Task to complete: Every line containing the word "into" must be pulled from the records.

Input data:
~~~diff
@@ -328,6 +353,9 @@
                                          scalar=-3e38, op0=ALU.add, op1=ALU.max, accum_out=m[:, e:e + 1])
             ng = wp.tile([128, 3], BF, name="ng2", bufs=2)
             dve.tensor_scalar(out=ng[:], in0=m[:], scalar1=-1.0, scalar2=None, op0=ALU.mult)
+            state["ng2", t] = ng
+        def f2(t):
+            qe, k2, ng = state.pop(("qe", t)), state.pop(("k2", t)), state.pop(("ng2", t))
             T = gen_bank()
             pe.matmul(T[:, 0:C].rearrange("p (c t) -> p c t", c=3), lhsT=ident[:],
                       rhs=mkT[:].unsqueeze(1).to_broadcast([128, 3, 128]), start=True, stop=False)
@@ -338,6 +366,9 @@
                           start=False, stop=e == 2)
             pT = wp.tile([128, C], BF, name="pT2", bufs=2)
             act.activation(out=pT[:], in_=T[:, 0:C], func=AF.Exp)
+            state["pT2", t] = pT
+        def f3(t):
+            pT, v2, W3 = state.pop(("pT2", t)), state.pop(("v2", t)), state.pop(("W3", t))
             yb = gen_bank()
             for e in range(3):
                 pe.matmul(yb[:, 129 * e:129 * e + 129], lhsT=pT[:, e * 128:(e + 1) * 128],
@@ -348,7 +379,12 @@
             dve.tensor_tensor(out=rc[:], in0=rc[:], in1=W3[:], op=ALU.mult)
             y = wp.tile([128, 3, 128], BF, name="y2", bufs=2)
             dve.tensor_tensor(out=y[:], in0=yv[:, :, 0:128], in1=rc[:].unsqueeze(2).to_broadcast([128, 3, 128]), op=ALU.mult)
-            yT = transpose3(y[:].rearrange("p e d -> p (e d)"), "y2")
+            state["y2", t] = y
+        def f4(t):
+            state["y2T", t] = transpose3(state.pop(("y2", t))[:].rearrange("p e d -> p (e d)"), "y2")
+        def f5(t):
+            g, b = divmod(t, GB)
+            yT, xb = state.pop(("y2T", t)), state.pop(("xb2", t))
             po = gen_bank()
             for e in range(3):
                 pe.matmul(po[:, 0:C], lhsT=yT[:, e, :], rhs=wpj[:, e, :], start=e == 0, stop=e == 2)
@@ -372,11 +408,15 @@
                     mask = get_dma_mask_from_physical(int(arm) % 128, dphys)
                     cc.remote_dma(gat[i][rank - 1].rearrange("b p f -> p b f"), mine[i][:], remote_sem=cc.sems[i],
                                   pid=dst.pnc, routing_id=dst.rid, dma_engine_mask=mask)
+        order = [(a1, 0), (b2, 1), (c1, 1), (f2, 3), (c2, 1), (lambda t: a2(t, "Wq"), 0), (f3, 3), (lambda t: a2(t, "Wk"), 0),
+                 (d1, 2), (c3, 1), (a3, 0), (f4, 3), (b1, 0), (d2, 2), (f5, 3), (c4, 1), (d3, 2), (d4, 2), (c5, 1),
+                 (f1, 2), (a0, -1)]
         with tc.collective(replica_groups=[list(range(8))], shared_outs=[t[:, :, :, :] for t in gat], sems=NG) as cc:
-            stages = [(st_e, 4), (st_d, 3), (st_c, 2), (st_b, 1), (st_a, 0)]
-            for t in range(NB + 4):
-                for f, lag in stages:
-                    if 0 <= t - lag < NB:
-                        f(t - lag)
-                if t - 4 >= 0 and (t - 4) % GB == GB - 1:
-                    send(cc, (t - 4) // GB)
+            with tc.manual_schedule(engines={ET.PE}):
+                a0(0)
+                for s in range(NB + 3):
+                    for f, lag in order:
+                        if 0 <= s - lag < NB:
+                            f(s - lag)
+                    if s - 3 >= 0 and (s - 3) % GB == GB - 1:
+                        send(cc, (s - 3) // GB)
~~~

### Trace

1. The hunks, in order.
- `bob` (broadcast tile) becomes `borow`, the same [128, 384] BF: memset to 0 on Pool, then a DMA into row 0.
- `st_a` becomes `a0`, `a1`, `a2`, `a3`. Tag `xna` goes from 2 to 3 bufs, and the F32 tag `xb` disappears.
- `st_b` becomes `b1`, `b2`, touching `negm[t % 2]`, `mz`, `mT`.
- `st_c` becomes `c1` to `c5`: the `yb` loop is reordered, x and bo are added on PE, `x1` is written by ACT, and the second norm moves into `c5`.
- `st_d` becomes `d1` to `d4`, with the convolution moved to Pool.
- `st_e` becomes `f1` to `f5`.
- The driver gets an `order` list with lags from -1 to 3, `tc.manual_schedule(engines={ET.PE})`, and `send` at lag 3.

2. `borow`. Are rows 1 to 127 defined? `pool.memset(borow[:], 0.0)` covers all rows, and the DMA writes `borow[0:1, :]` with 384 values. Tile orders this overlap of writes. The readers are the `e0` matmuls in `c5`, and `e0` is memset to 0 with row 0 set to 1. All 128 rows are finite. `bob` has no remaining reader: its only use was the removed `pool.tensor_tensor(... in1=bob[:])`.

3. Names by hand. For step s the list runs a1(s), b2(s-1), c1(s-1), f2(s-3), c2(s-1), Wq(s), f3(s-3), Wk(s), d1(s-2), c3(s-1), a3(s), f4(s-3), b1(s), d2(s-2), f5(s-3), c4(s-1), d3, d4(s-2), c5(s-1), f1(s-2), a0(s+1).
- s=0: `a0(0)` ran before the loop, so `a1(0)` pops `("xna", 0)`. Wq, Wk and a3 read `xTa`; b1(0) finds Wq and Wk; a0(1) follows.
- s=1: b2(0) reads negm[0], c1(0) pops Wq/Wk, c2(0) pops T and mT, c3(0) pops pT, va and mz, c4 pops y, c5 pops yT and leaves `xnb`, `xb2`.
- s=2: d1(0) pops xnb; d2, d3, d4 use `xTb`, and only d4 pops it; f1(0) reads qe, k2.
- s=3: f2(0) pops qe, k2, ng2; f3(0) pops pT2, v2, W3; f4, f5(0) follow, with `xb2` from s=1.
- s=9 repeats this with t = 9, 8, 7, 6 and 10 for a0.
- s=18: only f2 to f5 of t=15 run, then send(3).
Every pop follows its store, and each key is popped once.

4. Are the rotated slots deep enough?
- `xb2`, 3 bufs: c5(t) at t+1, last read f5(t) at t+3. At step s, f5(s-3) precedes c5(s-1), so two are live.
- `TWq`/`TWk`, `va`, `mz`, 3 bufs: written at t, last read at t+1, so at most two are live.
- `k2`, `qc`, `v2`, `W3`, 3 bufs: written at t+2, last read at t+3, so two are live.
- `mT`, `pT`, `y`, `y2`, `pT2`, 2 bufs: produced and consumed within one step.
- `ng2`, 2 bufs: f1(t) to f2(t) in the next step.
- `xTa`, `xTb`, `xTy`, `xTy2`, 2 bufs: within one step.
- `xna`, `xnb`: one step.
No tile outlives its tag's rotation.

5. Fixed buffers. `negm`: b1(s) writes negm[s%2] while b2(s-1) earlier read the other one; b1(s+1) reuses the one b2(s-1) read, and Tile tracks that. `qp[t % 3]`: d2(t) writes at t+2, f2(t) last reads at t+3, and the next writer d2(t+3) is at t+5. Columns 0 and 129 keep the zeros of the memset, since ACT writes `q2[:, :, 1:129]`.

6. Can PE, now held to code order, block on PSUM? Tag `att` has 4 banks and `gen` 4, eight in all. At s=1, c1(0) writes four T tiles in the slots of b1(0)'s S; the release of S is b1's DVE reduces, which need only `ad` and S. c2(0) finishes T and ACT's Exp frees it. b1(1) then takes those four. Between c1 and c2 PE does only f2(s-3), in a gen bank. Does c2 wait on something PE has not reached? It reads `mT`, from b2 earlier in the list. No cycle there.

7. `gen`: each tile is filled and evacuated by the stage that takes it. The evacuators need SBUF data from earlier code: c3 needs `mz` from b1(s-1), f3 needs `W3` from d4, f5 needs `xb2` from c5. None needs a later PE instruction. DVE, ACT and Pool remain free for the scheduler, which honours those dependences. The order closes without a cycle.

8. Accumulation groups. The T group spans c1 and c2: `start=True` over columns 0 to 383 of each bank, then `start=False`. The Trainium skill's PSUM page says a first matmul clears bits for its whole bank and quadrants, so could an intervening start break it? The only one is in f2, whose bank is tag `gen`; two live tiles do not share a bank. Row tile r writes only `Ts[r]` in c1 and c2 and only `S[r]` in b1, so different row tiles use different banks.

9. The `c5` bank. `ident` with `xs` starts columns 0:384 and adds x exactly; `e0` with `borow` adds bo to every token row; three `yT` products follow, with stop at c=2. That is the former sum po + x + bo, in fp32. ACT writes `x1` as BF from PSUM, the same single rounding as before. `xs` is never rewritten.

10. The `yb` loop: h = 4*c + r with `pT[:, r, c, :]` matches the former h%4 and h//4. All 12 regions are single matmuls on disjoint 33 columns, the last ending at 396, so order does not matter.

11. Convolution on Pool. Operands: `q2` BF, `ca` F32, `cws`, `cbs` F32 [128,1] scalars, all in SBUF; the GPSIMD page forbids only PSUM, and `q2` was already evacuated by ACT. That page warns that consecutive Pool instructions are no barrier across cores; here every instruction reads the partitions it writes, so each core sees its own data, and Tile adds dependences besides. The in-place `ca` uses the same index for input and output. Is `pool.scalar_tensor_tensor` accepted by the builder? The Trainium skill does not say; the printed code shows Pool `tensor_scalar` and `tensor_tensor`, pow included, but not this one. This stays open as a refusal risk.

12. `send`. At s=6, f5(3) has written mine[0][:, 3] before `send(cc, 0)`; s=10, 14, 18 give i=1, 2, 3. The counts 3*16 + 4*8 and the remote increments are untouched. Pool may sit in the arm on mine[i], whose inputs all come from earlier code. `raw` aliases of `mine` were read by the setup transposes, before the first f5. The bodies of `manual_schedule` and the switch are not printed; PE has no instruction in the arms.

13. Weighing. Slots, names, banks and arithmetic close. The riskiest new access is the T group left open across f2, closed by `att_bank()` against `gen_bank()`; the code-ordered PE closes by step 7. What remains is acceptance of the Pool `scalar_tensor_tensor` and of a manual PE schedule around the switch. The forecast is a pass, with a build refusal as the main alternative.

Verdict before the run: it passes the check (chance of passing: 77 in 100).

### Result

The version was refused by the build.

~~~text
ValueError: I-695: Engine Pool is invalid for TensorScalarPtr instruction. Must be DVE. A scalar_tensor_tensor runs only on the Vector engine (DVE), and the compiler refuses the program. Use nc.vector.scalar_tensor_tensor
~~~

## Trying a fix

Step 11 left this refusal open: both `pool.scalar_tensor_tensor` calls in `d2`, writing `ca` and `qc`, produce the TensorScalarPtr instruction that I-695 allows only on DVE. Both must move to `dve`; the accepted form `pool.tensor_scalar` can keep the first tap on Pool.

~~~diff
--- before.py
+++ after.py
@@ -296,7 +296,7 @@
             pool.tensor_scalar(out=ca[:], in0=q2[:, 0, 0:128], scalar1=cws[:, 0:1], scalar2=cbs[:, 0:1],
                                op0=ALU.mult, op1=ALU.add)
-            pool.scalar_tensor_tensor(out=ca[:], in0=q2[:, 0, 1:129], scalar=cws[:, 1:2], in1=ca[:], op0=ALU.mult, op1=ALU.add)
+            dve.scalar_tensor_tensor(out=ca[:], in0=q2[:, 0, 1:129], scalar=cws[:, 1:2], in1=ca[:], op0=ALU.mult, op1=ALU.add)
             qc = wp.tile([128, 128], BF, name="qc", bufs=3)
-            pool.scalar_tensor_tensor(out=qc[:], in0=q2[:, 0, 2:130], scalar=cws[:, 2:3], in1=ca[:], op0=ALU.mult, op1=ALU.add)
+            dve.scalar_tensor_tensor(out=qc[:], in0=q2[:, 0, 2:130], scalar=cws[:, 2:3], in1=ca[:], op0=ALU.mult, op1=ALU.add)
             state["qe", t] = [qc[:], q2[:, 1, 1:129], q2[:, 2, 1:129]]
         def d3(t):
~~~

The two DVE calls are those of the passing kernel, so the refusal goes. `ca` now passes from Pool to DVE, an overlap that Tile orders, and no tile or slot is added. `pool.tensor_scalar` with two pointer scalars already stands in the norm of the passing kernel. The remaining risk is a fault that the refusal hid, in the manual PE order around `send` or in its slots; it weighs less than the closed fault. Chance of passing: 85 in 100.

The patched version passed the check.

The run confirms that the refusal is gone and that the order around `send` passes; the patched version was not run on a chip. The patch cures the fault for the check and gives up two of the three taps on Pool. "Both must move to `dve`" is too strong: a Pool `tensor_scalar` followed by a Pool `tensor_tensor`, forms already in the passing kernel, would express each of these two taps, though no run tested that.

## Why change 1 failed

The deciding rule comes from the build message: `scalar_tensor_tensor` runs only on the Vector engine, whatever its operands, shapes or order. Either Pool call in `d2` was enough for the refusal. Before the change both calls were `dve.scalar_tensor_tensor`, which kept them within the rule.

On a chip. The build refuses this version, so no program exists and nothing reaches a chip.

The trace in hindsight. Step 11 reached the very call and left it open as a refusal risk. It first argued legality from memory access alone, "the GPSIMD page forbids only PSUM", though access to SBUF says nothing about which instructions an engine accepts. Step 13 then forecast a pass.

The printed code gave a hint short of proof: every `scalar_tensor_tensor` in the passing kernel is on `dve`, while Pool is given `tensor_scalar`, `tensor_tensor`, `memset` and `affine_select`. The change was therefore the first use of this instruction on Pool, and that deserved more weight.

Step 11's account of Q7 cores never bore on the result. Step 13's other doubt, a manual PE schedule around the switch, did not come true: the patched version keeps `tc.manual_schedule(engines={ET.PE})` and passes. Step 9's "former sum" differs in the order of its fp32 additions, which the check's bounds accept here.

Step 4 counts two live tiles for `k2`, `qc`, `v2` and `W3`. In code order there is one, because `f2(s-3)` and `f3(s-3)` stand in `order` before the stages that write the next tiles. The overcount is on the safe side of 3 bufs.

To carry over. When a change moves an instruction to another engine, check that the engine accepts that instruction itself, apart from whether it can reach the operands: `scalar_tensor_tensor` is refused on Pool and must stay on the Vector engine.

Result of the exercise:
- `bob` (broadcast tile) becomes `borow`, the same [128, 384] BF: memset to 0 on Pool, then a DMA into row 0.
- `st_c` becomes `c1` to `c5`: the `yb` loop is reordered, x and bo are added on PE, `x1` is written by ACT, and the second norm moves into `c5`.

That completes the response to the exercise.